### Dataset excerpts
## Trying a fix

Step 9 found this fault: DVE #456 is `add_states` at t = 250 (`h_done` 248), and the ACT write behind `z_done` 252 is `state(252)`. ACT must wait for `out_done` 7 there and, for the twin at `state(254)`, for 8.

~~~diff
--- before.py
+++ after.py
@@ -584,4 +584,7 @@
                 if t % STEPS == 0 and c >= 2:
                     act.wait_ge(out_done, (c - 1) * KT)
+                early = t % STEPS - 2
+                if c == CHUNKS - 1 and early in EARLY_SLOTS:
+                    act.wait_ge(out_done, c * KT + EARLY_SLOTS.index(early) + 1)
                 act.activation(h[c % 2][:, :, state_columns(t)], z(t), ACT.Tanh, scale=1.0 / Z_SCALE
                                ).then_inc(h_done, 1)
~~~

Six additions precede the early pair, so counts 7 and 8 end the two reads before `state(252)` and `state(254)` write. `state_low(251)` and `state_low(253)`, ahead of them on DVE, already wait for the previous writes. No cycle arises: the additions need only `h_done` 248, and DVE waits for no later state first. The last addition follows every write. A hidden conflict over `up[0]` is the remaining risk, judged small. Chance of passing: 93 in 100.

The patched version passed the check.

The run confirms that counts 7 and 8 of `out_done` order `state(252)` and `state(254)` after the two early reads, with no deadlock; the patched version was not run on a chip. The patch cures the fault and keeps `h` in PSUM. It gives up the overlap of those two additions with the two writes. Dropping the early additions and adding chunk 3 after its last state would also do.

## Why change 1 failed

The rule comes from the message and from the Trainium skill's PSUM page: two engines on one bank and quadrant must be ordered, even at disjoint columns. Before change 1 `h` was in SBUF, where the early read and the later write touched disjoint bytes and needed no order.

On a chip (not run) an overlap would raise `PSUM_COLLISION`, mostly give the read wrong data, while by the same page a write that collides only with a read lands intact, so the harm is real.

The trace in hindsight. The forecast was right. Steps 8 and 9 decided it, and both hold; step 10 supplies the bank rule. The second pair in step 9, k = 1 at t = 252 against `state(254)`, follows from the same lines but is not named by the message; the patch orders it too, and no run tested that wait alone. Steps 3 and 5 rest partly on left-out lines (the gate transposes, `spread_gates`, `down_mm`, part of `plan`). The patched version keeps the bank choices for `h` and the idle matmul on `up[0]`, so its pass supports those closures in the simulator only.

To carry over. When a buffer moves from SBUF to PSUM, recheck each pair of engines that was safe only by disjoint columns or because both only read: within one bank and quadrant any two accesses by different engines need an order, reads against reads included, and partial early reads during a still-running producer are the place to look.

### ACTION ITEM
The entries above hold a line with "EARLY_SLOTS.index(early) + 1)" and a later line with "The patched version passed the check.". Write out exactly those lines and all lines between, nothing more.

### ANSWER TO THE EXERCISE
+                    act.wait_ge(out_done, c * KT + EARLY_SLOTS.index(early) + 1)
                 act.activation(h[c % 2][:, :, state_columns(t)], z(t), ACT.Tanh, scale=1.0 / Z_SCALE
                                ).then_inc(h_done, 1)
~~~

Six additions precede the early pair, so counts 7 and 8 end the two reads before `state(252)` and `state(254)` write. `state_low(251)` and `state_low(253)`, ahead of them on DVE, already wait for the previous writes. No cycle arises: the additions need only `h_done` 248, and DVE waits for no later state first. The last addition follows every write. A hidden conflict over `up[0]` is the remaining risk, judged small. Chance of passing: 93 in 100.

The patched version passed the check.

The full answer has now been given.